**TASK:** Quote the entries below from the line with "The changed kernel takes" through the line with "- an output", both ends included, and only those lines.

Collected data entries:
/---

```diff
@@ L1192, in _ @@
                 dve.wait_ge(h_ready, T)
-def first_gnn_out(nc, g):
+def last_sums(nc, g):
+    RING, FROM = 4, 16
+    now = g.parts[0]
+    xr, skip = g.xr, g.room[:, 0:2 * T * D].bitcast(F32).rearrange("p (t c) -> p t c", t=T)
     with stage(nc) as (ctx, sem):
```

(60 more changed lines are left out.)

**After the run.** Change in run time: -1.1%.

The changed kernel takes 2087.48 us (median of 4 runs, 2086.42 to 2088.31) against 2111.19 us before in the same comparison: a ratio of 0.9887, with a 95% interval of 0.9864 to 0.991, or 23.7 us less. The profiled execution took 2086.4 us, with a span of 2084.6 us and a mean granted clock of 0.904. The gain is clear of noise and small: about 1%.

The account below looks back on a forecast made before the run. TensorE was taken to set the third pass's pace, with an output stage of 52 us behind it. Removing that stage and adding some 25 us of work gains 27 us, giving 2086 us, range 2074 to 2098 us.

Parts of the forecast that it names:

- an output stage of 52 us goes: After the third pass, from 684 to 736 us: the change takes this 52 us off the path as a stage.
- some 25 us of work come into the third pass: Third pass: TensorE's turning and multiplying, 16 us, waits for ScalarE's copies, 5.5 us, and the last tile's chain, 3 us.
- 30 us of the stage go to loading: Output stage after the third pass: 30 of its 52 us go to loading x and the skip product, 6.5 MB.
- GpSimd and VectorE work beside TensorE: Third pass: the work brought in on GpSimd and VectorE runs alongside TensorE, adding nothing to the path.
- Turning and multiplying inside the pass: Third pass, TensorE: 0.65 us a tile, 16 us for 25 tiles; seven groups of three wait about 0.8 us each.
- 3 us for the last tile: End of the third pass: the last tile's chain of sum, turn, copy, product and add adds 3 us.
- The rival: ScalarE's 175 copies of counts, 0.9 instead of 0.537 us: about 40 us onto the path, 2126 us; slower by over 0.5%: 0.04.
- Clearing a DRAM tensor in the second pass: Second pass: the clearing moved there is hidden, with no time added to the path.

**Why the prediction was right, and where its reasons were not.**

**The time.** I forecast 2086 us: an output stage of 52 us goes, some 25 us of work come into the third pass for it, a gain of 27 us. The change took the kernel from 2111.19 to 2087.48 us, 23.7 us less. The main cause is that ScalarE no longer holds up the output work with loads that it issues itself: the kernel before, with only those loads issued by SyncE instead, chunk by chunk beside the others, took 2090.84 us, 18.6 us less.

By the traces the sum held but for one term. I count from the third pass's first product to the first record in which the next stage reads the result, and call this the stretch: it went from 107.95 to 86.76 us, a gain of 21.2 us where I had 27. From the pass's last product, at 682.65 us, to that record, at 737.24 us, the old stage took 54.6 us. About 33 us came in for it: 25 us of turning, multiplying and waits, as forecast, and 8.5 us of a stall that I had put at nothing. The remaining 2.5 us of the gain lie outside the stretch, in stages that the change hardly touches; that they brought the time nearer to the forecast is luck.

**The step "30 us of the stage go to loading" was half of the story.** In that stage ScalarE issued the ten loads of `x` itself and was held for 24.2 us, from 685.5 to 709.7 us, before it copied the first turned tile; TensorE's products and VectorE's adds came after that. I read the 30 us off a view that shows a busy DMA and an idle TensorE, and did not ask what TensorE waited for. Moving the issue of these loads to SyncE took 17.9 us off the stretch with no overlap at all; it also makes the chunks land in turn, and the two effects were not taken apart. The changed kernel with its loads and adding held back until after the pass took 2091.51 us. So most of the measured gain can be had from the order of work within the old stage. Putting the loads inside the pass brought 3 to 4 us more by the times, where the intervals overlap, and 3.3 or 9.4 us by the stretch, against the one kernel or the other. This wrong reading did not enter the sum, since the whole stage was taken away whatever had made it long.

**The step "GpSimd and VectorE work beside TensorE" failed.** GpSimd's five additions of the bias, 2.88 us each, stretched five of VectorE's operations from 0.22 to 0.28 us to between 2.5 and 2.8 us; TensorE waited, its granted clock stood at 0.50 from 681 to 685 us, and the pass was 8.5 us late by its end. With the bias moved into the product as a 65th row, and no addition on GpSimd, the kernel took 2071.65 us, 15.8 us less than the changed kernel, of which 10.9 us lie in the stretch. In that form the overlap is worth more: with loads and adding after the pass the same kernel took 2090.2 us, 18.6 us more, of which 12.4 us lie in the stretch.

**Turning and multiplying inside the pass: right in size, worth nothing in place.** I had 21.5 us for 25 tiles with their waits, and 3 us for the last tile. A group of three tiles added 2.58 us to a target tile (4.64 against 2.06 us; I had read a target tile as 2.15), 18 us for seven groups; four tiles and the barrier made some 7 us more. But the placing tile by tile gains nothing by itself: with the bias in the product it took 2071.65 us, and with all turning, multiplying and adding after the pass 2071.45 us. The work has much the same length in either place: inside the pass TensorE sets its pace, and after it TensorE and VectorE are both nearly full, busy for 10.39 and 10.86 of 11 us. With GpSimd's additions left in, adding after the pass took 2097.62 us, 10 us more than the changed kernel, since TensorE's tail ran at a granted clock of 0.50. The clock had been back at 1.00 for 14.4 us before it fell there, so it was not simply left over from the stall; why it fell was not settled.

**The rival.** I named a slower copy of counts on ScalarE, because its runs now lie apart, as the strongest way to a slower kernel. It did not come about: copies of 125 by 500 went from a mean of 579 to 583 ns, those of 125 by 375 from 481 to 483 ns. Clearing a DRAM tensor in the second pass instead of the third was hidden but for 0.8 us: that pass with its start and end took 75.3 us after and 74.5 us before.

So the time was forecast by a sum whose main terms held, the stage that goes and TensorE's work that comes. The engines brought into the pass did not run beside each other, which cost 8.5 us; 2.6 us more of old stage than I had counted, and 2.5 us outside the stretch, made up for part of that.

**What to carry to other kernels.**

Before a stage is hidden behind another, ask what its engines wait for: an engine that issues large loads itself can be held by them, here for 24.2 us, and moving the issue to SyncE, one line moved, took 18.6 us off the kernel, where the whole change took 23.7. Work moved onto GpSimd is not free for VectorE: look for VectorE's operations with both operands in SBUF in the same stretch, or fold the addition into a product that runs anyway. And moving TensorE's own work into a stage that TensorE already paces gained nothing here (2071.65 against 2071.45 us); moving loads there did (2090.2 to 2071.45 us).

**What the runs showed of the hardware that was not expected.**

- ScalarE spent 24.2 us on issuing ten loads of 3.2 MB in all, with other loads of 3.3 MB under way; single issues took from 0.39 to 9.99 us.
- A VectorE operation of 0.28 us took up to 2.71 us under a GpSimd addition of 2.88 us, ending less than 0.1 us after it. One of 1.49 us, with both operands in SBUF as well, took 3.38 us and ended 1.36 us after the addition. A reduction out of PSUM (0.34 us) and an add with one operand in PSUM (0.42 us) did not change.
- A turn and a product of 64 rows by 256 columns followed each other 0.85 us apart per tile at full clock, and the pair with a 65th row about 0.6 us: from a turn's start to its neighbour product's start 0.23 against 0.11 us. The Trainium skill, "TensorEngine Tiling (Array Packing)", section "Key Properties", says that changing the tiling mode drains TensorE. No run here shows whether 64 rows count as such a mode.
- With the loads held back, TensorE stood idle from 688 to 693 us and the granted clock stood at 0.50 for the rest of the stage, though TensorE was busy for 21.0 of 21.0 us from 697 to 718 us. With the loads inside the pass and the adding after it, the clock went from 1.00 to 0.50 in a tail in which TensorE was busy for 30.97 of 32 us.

\---

**RESULT OF THE EXERCISE:**
The changed kernel takes 2087.48 us (median of 4 runs, 2086.42 to 2088.31) against 2111.19 us before in the same comparison: a ratio of 0.9887, with a 95% interval of 0.9864 to 0.991, or 23.7 us less. The profiled execution took 2086.4 us, with a span of 2084.6 us and a mean granted clock of 0.904. The gain is clear of noise and small: about 1%.

The account below looks back on a forecast made before the run. TensorE was taken to set the third pass's pace, with an output stage of 52 us behind it. Removing that stage and adding some 25 us of work gains 27 us, giving 2086 us, range 2074 to 2098 us.

Parts of the forecast that it names:

- an output stage of 52 us goes: After the third pass, from 684 to 736 us: the change takes this 52 us off the path as a stage.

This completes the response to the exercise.